A student asks:

I’m never sure whether I have to take the number that comes out of the normal distribution table away from 1. How do you know?

It’s a familiar song: you’ve worked out your $z$-score (naturally, you remember that this means “how many standard deviations you are above the mean”, which translates directly into $z = \frac{x-\mu}{\sigma}$), looked it up in the big table and got a number out. It’s a probability. But which probability?

The trick is to look at your picture. You did draw a picture, didn’t you? Don’t roll your eyes. If you draw the picture and think for a moment, it becomes obvious.

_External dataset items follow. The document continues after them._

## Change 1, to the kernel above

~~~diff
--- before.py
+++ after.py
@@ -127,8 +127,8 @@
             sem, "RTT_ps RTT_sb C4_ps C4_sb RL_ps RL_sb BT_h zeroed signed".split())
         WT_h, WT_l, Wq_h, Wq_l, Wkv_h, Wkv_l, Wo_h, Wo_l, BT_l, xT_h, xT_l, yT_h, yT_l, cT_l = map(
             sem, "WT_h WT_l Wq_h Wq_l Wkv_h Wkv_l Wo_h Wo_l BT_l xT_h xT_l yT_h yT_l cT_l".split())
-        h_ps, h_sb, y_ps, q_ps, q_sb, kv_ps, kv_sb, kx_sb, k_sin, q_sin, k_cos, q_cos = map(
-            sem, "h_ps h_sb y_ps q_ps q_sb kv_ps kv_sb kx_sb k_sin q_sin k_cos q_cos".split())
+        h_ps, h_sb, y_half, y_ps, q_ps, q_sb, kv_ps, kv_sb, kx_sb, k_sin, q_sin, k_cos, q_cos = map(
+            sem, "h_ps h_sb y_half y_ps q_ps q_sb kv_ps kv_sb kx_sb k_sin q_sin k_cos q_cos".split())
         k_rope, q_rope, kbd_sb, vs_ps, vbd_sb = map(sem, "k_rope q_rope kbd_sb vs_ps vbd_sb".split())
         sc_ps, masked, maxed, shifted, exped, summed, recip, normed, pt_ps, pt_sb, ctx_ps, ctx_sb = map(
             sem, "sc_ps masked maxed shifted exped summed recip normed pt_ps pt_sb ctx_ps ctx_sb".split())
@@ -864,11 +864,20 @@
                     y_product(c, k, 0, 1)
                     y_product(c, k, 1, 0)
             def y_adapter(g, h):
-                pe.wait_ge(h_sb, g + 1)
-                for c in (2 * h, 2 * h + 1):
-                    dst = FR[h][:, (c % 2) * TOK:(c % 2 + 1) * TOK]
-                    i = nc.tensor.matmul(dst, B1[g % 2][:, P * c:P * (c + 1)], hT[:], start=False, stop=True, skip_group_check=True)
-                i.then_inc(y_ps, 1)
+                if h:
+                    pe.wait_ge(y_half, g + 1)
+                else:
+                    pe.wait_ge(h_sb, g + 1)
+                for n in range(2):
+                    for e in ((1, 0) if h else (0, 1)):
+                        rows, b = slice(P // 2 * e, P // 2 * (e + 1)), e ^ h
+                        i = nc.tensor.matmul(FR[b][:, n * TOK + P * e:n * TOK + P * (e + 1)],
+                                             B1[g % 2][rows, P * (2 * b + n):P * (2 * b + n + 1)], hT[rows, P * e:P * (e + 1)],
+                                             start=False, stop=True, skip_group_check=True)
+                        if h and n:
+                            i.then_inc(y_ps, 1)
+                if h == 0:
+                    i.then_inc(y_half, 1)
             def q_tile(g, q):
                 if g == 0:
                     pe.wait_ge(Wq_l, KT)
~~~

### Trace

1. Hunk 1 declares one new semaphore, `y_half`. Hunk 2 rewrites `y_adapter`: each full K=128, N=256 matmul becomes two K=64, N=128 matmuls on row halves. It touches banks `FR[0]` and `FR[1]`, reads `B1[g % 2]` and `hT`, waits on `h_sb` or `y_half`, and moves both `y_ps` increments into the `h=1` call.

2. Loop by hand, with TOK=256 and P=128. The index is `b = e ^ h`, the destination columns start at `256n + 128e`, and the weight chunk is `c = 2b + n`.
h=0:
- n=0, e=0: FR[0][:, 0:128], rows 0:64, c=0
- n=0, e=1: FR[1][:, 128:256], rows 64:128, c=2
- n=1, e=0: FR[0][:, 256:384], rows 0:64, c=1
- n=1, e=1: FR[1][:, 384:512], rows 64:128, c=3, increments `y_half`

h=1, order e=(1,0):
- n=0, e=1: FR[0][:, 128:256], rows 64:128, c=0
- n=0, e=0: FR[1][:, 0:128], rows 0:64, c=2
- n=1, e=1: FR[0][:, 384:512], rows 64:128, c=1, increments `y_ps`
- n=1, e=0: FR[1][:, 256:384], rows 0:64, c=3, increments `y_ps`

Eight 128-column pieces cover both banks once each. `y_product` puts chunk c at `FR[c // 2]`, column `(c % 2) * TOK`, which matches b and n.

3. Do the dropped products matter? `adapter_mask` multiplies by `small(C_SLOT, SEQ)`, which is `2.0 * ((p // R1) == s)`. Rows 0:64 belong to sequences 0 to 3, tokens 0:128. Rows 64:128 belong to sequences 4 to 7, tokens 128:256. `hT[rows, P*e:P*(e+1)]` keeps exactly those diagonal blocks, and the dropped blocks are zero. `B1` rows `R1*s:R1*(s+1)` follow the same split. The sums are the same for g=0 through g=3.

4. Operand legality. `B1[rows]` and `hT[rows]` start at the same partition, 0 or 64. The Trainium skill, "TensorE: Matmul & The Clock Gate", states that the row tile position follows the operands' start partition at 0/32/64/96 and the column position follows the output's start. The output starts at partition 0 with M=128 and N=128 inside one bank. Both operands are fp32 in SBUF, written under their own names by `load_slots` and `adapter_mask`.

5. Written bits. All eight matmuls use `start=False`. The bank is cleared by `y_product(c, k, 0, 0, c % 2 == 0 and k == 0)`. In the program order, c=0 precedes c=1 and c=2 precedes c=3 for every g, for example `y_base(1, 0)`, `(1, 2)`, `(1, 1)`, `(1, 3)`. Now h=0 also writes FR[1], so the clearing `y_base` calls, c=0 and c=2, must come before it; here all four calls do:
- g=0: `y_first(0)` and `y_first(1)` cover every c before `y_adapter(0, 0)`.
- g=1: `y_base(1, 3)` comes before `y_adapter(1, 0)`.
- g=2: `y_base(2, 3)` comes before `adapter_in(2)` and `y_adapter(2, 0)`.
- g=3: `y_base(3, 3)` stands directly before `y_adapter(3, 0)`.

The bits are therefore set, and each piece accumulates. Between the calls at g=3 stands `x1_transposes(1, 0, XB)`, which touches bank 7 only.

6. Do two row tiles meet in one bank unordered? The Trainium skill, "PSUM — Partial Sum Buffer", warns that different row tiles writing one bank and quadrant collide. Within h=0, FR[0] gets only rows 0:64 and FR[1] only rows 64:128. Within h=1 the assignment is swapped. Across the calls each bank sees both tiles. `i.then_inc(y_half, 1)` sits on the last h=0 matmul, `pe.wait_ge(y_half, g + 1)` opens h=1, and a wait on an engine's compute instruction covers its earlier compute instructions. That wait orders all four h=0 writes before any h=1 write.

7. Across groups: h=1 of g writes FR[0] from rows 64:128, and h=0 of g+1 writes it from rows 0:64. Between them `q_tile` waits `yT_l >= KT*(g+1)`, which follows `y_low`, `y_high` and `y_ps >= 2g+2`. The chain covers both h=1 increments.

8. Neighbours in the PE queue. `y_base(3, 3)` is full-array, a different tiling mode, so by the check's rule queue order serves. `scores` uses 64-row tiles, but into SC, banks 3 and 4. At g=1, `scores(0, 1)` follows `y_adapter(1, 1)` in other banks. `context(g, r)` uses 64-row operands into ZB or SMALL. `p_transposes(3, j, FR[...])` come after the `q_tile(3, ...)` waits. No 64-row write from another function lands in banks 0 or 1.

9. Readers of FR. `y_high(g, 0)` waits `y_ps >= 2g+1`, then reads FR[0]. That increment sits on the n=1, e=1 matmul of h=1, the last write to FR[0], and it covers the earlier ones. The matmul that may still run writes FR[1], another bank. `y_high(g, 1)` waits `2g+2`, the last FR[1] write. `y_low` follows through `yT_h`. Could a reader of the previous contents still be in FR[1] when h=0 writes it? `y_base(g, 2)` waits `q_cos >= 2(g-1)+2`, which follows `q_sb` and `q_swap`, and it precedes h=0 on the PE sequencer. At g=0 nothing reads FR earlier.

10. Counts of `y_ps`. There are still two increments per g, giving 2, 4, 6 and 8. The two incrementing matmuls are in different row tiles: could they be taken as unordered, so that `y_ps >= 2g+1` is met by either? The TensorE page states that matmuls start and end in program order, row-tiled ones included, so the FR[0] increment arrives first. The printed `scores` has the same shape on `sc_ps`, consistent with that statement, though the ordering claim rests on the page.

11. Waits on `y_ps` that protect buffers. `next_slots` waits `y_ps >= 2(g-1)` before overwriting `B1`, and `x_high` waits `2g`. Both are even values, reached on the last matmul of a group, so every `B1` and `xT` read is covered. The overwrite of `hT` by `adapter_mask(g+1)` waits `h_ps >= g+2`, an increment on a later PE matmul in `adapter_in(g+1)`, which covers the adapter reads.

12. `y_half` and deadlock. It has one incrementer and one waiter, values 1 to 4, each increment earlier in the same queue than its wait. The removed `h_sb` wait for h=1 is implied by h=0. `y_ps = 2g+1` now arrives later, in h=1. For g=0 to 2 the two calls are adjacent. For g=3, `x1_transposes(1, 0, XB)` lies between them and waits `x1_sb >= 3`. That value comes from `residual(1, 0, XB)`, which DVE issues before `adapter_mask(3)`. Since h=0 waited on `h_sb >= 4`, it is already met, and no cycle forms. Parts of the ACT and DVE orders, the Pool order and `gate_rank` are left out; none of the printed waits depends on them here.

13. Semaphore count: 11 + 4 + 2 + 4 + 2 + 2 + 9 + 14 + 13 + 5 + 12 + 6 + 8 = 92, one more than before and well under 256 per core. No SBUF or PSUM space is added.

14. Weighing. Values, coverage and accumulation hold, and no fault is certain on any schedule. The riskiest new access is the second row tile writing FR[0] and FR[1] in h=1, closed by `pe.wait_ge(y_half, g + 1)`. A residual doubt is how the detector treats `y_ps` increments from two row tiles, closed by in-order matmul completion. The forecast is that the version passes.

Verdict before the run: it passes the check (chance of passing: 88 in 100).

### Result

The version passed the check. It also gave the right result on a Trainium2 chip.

Scribbly normal distribution 1Scribbly normal distribution 2

Notice that the two pictures are hardly contenders for whatever the art world’s equivalent of the Fields Medal is: they’re scribbled sketches, and that’s all you need. It’s just a line with a bump in the middle; ideally it ought to be symmetrical, but don’t worry about it. ((@reflectivemaths had the idea of creating a normal distribution stencil for just these situations, but I don’t know if anything came of it.))

Now, in the left situation, where we’re looking for $P(X > x)$ (let’s say), and $x$ is above the mean, you can see that the area we needed is less than a half. That means, the probability that comes out of the table is the wrong one: you need to take it away from one.

On the right, you’re looking for $P(X < x)$, and $x$ is still above the mean. In this case, the number you want is more than a half, so you leave the value from the table alone.

It’s that simple: if the value you want doesn’t fit with your picture, take it away from 1.